Teva Close to FTC Settlement on Cephalon’s Provigil Valued at Roughly $1 Billion
Teva’s Recent $512 Million Settlement in Private Lawsuit Will Apply Toward FTC Agreement
WASHINGTON— Teva Pharmaceutical Industries Ltd. is close to a settlement valued around $1 billion to resolve government allegations its Cephalon subsidiary paid generic drug makers to delay competing versions of the sleep-disorder drug Provigil, according to people familiar with the matter.
The drug maker’s settlement with the Federal Trade Commission, which could be announced soon, comes ahead of trial proceedings scheduled to begin June 1 in a Philadelphia federal court.
Teva’s price tag for the settlement will include credit from private settlements the company has already agreed to pay in similar Cephalon-related litigation, including a $512 million settlement in April, a person familiar with the agreement said.
The FTC will hold the settlement money in an escrow fund to be distributed to parties that were affected by the alleged conduct, this person said.
The agreement will be a milestone in the FTC’s long-running campaign to stop legal settlements in which brand name drug makers pay generic-drug competitors to drop patent lawsuits that could lead to the earliest possible market entry of lower-cost generic medicines.
The FTC has had mixed success in its enforcement actions, but it won a Supreme Court ruling in 2013 that provided a significant boost to its efforts. The Cephalon case was being watched closely as an early test for how lower courts would apply the Supreme Court’s decision.
The FTC alleged Cephalon paid several generic drug makers, including Teva, collectively more than $200 million to abandon challenges to the patent for Provigil and to refrain from selling generic versions of the drug until 2012.
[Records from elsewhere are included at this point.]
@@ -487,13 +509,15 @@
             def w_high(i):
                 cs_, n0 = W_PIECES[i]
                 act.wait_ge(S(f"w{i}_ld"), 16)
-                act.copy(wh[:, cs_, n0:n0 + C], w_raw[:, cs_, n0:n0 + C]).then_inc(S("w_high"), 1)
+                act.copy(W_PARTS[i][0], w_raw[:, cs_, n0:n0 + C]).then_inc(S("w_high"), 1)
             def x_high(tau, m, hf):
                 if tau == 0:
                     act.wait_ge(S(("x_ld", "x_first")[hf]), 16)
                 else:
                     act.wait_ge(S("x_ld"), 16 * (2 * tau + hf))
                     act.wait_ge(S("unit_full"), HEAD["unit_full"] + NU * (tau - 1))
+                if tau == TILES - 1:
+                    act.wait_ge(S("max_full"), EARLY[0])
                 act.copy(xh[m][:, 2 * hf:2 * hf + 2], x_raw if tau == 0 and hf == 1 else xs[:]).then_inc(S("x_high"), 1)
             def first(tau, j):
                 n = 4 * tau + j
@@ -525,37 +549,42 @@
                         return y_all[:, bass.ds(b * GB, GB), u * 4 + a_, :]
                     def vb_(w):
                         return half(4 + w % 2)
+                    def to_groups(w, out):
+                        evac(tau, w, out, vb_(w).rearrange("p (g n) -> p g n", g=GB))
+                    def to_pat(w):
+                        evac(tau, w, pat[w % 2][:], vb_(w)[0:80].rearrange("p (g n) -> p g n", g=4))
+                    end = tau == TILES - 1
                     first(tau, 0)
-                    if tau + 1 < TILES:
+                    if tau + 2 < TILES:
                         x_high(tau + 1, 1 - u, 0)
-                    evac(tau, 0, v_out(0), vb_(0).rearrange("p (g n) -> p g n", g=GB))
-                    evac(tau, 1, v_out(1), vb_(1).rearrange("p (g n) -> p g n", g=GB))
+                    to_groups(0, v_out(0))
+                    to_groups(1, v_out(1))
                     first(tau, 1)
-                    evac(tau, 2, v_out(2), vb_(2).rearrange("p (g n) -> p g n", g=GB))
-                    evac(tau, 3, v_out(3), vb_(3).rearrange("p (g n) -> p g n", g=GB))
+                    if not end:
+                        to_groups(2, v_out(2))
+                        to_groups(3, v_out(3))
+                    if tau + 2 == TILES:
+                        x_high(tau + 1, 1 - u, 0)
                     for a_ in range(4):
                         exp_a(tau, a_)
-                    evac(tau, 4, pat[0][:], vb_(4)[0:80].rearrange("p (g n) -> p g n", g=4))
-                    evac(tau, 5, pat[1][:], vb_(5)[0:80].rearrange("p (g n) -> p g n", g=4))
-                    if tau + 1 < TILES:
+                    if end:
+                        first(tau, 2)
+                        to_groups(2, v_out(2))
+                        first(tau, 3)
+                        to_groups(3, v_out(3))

The agreements were anticompetitive and forced consumers and others to pay hundreds of millions of dollars more annually for the drug than they would have paid if inexpensive generic alternatives were available, the commission alleged.
Cephalon denied the allegations.
Antitrust litigation rarely goes to trial, as defendant companies can face high monetary damages if they lose. The judge overseeing the Cephalon case ruled in April that the FTC could seek disgorgement of Cephalon’s allegedly ill-gotten profits, a dollar figure much larger than what Teva will pay in the settlement.